I wanted to run this workflow in this directory on this input file with Toil. This workflow gets some images out of the public bucket s3://spacenet-dataset/ and operates on them.
[2022-05-11T14:25:57-0700] [MainThread] [D] [toil.statsAndLogging] Suppressing the following loggers: {'pymesos', 'google', 'rsa', 'botocore', 'dill', 'charset_normalizer', 'pyasn1', 'salad', 'docker', 'boto3', 'websocket', 'kubernetes', 'galaxy', 'pkg_resources', 'bcdocs', 'urllib3', 'boto', 'prov', 'cachecontrol', 'requests', 'requests_oauthlib', 'oauthlib', 'humanfriendly', 'rdflib'}
[2022-05-11T14:25:57-0700] [MainThread] [D] [toil.statsAndLogging] Root logger is at level 'DEBUG', 'toil' logger at level 'DEBUG'.

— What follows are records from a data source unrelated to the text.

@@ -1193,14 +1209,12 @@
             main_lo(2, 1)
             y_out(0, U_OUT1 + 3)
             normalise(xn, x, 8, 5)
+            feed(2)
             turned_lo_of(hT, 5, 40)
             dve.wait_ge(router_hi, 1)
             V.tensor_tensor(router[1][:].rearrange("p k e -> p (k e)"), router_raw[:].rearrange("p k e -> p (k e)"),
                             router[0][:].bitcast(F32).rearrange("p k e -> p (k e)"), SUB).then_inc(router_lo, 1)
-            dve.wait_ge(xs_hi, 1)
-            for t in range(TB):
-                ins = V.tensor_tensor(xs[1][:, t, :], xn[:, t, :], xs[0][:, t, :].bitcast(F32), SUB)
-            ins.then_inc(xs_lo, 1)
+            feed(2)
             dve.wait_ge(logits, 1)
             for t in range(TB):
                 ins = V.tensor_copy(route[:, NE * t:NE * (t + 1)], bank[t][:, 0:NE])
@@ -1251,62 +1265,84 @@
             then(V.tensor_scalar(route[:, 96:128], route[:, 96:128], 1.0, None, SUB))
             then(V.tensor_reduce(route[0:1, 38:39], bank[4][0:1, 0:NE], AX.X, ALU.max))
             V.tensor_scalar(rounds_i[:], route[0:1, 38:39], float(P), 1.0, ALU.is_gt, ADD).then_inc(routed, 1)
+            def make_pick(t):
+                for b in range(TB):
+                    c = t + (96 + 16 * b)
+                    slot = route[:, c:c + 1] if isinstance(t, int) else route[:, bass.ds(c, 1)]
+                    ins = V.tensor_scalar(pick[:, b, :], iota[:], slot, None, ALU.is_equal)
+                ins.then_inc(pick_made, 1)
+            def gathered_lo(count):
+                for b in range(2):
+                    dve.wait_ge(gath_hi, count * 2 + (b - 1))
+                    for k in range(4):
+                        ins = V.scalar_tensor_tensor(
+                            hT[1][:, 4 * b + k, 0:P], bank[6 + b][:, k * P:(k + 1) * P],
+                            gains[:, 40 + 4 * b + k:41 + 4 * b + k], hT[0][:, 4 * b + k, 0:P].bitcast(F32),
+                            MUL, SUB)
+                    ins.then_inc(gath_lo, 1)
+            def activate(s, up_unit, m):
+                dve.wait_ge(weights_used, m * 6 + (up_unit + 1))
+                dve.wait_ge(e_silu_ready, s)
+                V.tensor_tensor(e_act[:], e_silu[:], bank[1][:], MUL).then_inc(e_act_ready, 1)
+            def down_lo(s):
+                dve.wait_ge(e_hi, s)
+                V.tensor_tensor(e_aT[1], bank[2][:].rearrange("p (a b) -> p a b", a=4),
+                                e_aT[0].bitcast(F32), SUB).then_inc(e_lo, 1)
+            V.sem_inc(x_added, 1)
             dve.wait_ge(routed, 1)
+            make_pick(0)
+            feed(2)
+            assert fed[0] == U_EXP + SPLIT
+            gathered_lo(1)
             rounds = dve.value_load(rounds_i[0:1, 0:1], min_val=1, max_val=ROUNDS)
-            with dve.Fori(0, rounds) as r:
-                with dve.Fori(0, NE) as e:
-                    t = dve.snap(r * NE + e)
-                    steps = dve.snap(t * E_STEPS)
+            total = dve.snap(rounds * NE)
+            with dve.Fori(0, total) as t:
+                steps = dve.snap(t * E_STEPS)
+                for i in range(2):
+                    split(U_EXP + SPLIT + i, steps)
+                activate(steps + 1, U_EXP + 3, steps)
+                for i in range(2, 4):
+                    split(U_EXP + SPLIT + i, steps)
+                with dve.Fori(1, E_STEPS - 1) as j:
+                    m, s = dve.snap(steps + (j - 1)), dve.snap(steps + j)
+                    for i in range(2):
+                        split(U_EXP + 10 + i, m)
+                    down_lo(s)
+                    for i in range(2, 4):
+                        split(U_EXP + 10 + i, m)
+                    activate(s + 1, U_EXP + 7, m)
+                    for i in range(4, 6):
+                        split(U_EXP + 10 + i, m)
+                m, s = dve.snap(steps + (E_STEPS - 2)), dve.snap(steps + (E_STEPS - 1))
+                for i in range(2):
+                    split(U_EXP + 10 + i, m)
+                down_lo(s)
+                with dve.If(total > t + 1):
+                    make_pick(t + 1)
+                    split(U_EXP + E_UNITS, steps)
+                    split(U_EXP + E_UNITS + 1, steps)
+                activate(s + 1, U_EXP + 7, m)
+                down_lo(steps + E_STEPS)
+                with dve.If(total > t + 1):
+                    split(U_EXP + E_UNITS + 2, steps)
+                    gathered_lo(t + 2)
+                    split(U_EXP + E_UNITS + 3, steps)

[2022-05-11T14:25:57-0700] [MainThread] [D] [toil.lib.threading] Total machine size: 64 cores
[2022-05-11T14:25:57-0700] [MainThread] [D] [toil.lib.threading] CPU quota: -1
[2022-05-11T14:25:57-0700] [MainThread] [D] [toil.jobStores.fileJobStore] Path to job store directory is '/public/groups/cgl/graph-genomes/anovak/build/amazon-genomics-cli/examples/demo-cwl-project/workflows/s3demo/tree'.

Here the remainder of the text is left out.